Ugh, was going to ignore it, but while I have 10 mins, I may as well wade through the willful stupidity.

Quote:
they are taking responsibility - as you pointed out, in most cases they are actually raising the kids.


Taking responsibility would be raising the kids on her own dime, not sitting on her ass relying on ex-husband or government. Related video?
[youtube]http://www.youtube.com/watch?v=gsghfxYq7DU[/youtube]

Quote:
men make the choice by having sex.


No, the game changed with the introduction of the pill and the sexual revolution. 50 years ago, definitely, but not now. Having sex is not giving consent to create offspring. Here's a mind twister: teenage pregnancies. By law neither party is able to legally able consent to sex.

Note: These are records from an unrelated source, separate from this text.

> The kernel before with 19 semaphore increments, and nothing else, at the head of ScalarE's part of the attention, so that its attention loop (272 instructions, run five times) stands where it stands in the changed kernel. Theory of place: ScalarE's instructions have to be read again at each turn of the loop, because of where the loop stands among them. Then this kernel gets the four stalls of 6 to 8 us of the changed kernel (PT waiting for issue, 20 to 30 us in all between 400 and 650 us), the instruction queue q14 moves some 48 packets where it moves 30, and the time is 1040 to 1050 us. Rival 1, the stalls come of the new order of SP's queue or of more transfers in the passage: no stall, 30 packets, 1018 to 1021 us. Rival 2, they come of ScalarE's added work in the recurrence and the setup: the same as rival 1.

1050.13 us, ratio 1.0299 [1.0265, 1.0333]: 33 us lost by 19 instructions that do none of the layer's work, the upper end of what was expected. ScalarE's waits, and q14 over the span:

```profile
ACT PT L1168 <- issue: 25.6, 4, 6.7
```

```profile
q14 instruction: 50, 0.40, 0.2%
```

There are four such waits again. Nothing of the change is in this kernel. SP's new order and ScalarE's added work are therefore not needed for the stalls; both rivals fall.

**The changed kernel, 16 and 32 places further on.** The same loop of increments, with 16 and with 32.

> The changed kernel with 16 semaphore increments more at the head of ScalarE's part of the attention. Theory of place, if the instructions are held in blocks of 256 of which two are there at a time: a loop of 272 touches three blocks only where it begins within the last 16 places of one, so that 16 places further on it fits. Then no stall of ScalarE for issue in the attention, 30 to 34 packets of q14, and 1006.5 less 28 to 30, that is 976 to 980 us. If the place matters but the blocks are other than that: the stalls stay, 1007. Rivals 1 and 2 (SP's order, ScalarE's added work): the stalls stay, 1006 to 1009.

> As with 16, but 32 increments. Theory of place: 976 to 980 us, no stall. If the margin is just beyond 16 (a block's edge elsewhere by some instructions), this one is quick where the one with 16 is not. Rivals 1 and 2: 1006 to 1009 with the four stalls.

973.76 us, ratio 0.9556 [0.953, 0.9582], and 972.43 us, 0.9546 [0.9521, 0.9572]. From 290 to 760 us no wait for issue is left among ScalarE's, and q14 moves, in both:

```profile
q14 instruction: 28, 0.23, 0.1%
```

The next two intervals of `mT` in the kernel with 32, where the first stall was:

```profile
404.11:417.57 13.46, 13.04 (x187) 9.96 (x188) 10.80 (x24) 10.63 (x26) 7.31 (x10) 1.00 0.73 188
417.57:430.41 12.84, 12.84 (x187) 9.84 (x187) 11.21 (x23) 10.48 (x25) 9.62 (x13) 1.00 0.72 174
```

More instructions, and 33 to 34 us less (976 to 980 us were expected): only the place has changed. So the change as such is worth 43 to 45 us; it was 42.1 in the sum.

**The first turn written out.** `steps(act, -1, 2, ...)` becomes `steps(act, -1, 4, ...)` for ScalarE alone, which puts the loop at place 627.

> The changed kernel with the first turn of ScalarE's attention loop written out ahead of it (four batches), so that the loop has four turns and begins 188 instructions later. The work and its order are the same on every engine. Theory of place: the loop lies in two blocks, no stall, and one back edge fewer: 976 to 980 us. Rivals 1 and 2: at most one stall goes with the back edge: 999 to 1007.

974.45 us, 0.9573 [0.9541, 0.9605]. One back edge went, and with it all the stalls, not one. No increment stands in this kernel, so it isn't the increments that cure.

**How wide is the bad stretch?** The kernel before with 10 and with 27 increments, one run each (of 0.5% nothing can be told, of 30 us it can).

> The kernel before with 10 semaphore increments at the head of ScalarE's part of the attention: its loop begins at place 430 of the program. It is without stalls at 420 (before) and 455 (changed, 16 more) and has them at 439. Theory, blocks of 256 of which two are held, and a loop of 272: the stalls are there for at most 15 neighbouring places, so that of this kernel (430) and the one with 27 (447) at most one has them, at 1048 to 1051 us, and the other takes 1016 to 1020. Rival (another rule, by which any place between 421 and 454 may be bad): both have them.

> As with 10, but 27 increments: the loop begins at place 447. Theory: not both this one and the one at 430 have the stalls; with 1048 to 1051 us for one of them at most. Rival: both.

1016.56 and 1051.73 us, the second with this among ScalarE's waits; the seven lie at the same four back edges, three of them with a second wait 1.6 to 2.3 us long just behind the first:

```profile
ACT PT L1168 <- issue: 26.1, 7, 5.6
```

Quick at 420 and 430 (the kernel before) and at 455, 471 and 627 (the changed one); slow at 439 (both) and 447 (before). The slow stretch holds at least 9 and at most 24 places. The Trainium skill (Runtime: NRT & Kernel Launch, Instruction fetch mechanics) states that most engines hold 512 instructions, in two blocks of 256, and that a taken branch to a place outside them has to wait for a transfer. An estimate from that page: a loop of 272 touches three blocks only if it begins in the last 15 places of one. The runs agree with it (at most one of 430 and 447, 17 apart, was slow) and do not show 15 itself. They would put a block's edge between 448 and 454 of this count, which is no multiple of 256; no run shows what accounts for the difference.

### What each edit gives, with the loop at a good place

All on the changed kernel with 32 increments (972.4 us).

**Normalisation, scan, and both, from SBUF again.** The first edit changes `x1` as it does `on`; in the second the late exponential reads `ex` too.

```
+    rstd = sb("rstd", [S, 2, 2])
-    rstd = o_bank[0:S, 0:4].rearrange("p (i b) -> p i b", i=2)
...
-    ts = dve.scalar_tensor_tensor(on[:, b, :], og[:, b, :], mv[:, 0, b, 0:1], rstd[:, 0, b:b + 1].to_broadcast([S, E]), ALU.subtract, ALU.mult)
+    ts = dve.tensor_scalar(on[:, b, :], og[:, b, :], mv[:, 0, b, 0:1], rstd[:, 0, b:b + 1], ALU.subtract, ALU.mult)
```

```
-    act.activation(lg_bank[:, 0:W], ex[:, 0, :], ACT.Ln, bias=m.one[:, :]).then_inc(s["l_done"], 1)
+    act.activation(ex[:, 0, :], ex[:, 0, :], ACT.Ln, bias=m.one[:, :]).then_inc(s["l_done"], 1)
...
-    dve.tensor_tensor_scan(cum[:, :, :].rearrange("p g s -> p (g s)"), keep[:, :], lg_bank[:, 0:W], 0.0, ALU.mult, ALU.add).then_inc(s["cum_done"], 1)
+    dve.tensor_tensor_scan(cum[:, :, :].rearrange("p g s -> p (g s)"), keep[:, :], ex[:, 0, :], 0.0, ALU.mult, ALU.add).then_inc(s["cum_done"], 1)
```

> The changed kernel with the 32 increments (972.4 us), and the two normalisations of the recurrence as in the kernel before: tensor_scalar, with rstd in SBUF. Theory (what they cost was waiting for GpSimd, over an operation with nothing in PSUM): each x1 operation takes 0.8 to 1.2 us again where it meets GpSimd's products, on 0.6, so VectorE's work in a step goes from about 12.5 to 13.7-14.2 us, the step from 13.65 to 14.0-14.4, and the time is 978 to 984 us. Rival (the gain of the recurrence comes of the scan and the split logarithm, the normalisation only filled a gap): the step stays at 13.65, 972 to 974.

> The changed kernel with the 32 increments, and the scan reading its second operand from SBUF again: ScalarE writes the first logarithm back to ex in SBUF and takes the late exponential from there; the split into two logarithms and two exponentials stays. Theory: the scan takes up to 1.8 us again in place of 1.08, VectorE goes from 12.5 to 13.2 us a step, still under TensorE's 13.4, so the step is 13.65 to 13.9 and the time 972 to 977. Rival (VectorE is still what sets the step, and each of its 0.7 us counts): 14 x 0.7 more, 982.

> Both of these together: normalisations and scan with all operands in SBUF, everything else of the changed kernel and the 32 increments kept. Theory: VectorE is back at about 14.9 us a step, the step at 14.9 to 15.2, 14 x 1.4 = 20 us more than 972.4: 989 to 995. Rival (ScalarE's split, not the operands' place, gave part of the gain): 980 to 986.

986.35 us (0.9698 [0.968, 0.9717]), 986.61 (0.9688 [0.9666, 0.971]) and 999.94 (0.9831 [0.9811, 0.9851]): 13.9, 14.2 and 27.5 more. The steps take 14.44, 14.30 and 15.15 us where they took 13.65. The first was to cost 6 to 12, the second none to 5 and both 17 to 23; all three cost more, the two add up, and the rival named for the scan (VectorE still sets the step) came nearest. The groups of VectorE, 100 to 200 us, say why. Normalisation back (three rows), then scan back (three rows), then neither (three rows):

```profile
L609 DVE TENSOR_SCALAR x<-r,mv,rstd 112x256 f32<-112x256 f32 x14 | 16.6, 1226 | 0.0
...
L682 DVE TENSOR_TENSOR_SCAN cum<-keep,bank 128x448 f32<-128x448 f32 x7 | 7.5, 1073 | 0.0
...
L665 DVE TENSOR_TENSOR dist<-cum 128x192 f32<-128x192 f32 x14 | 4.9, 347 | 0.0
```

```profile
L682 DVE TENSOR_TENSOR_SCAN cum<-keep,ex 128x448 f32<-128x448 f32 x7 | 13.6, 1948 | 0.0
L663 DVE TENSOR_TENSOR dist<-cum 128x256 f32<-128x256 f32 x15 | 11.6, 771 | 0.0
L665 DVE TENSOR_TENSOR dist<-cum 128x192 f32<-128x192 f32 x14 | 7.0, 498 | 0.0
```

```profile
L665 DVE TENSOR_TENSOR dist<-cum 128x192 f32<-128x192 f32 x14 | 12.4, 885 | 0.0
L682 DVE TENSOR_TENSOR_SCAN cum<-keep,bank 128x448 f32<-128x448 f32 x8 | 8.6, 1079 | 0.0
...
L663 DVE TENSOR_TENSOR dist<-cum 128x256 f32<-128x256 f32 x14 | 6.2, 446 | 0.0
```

Yet the young boy in that scenario has legally given his consent to create a kid. I vaguely recall one case where a boy was seduced (scrap that, _raped_) by a 30 something teacher, she became pregnant, yet he was still on the line for child support.

Quote:
you seem to want to create a power disparity by developing men's PUA skills and manipulation techniques, as well as changing laws and policies and aspects of society to put men back in power over women. you are apparently not interested in true equality, or you would also be advocating for women in the areas they are still less powerful, less wealthy, and less free. that is not the case - you seek to push women down and elevate men up above them.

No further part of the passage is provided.